The students didn’t meet the bank balance requirement because Hanshin University’s promotional material had incorrectly stated that students only needed to maintain their bank balance for “one day.” Hanshin University maintains that it had received that information from the Justice Ministry.

As the date of the students’ arrival approached, Hanshin University realized that its initial information had been incorrect and told the students about the three-month requirement. Most of the students had already withdrawn their money after depositing it in the bank for a day or two in July. After receiving the updated information from Hanshin University, they hurried to put the money back in the bank in September.

According to its guidelines, the Justice Ministry should not have granted certification for issuing the students’ visas because they hadn’t maintained the 10 million won balance for three months, as the guidelines stipulated. But the ministry granted certification anyway.

“The Justice Ministry incorrectly informed us that the balance had to be maintained for one day and then later changed that to three months. In recognition of its mistake, the ministry issued visas that it normally should not have issued on the condition that they only last for three months,” Hanshin University says.
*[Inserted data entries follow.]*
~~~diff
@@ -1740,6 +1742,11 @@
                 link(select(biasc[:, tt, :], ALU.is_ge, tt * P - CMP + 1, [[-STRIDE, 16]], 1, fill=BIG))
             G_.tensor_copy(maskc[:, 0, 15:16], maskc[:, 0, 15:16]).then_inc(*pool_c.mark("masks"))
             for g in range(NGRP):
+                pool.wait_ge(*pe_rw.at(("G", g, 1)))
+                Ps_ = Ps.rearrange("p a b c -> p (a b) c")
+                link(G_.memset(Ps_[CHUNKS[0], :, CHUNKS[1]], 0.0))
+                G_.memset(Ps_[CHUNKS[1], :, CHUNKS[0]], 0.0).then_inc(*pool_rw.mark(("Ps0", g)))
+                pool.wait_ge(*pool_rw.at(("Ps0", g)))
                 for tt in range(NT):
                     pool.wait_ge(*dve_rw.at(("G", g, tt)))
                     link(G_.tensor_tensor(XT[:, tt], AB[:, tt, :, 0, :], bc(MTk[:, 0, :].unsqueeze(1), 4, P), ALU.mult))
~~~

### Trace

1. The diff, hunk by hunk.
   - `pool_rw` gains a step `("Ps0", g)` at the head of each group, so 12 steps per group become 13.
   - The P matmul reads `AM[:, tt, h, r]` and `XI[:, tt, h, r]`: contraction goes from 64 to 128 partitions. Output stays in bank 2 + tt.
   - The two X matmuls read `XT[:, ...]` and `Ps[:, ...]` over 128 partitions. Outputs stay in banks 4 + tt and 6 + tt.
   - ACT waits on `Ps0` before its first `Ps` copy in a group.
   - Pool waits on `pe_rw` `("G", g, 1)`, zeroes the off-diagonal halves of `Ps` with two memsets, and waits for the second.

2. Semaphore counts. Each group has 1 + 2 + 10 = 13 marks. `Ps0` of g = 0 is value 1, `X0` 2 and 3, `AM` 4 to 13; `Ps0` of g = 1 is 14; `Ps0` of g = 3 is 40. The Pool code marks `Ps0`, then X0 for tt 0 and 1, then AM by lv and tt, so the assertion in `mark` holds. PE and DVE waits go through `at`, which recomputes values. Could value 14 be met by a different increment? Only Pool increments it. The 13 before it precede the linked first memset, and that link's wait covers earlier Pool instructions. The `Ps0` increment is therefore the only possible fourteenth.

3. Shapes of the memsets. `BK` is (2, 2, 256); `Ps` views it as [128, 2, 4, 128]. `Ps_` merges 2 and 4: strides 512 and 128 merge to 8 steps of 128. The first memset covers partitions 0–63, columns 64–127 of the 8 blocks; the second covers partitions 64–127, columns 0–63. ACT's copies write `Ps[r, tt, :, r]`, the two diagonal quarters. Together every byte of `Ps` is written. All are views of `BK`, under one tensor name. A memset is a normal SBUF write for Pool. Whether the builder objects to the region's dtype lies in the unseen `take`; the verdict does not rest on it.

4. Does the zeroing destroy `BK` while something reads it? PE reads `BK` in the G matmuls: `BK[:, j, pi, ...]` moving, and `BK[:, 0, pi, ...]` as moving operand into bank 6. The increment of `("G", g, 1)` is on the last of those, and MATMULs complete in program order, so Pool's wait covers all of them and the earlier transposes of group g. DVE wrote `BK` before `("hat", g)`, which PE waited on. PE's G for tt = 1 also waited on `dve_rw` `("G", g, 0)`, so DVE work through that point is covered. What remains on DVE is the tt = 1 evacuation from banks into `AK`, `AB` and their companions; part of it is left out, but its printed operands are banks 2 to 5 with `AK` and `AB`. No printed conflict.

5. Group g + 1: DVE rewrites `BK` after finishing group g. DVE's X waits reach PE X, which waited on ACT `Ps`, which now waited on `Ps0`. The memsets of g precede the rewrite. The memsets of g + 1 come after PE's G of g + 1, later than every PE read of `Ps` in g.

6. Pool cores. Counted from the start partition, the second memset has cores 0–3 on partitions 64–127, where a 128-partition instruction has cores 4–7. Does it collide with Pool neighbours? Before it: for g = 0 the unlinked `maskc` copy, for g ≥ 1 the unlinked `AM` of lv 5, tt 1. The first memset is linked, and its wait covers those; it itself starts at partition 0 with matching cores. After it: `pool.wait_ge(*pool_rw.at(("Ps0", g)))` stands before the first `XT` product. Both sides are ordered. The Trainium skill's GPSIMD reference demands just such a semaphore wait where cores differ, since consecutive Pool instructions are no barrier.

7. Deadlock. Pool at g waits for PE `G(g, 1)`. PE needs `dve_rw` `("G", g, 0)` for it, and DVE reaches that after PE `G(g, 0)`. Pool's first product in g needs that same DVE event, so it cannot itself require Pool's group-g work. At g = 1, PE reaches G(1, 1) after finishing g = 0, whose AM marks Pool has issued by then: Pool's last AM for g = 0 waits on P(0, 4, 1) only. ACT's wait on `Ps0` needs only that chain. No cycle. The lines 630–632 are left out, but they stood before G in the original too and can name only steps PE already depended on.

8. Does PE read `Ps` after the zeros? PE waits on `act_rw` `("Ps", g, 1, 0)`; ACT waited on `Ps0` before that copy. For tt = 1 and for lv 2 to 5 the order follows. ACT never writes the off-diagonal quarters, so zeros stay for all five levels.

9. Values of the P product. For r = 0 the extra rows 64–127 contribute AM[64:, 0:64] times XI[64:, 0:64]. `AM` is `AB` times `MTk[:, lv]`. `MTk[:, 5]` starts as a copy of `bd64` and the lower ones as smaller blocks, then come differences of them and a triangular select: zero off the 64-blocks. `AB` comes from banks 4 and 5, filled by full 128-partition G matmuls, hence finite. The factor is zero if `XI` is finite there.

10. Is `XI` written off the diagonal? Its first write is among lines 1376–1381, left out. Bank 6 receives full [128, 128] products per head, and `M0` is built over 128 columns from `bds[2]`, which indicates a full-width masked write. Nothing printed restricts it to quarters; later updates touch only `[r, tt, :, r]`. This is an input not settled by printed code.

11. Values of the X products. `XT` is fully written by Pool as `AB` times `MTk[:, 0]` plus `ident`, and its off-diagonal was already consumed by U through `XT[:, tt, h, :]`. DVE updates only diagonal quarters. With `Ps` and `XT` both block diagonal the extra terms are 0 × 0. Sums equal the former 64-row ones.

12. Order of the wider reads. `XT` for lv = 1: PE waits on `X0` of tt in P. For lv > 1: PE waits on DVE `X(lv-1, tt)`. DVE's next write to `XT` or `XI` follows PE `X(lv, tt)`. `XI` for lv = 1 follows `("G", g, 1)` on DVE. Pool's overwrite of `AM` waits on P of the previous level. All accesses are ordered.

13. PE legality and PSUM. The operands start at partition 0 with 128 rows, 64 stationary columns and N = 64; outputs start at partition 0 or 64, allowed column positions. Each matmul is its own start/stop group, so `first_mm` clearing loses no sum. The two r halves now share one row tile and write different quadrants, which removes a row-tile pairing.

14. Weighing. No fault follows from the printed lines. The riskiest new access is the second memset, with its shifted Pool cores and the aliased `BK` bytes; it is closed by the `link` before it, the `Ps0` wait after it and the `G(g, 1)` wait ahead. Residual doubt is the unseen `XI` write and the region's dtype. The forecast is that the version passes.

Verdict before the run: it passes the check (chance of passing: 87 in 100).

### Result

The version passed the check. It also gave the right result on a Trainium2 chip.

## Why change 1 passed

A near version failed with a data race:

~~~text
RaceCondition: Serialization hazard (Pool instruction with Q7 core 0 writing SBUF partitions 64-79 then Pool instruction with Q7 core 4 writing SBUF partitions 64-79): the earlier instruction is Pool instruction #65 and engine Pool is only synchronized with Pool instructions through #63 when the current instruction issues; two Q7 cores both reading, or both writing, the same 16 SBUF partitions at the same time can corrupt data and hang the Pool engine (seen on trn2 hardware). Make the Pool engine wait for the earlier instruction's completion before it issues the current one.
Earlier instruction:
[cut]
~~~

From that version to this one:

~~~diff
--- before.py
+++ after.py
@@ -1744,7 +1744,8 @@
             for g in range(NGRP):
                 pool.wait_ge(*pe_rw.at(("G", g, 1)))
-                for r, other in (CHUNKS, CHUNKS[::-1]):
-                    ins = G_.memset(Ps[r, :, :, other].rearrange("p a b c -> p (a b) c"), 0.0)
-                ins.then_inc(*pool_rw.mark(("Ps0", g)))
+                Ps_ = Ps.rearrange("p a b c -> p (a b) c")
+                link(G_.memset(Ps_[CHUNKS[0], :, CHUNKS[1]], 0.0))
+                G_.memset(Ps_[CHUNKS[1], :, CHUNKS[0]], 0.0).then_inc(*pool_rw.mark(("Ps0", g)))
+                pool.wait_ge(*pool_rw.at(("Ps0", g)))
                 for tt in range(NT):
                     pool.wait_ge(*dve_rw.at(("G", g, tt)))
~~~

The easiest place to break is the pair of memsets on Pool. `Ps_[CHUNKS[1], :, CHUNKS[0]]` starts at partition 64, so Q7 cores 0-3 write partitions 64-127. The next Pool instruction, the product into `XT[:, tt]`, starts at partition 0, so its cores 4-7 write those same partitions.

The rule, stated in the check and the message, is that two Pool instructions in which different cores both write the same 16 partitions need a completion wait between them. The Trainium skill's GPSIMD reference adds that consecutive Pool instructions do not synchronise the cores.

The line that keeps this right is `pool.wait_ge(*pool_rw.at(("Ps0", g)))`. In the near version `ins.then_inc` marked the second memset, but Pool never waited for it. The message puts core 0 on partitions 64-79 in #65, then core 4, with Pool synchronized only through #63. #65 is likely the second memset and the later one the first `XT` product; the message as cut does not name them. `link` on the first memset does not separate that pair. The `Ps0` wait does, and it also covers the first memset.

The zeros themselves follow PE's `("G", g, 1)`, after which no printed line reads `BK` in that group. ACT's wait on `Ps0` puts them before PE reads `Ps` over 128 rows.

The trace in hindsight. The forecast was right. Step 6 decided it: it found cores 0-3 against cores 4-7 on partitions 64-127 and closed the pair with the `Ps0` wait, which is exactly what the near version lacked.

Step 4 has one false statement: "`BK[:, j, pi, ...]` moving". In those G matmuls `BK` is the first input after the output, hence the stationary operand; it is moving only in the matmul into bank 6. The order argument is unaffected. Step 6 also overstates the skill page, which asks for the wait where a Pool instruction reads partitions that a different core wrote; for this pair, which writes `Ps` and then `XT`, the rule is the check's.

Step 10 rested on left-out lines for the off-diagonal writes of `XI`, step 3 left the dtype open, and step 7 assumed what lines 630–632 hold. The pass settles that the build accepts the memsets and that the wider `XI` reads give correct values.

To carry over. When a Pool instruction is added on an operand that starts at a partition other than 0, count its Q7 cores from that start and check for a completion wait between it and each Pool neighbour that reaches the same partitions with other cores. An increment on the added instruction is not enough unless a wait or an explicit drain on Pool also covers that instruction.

Then on Nov. 6, the Justice Ministry asked the students once again for a statement of balance in their bank accounts. Ministry guidelines require foreign students to maintain the balance throughout their sojourn, and the ministry is authorized to periodically review those balances.

That said, it’s unusual for the ministry to ask students from a specific country who have entered Korea to study at a specific location to provide proof of their bank balance.

Ultimately, only two of the 24 students were able to satisfy the bank balance requirements.

Hanshin University administrators were concerned that the students’ failure to meet the requirements would lead to punitive measures, such as reducing the maximum number of foreign students the university is allowed to host. That’s why the university tricked the Uzbek students into boarding a bus and then pressured them into flying home with tickets purchased in advance.

“If the Justice Ministry had properly reviewed the visa issuance [requirements] before the students entered the country, the students could have met the bank balance requirements by the following semester and entered the country under normal conditions at that point. Instead, students who were already in Korea were asked to prove their bank balance, treated as potential criminals and ultimately forced to leave the country,” said Choi Jeong-gyu, an attorney with a law firm called Wongok.

The ministry said in a statement Tuesday that asking the students to prove their bank balance was “a commonsense measure intended to verify whether the university had followed through on its pledge to get its financial documents in order three months after the students entered the country under conditional approval.”

“We’re currently looking into how the visas came to be issued,” the ministry said in the same statement.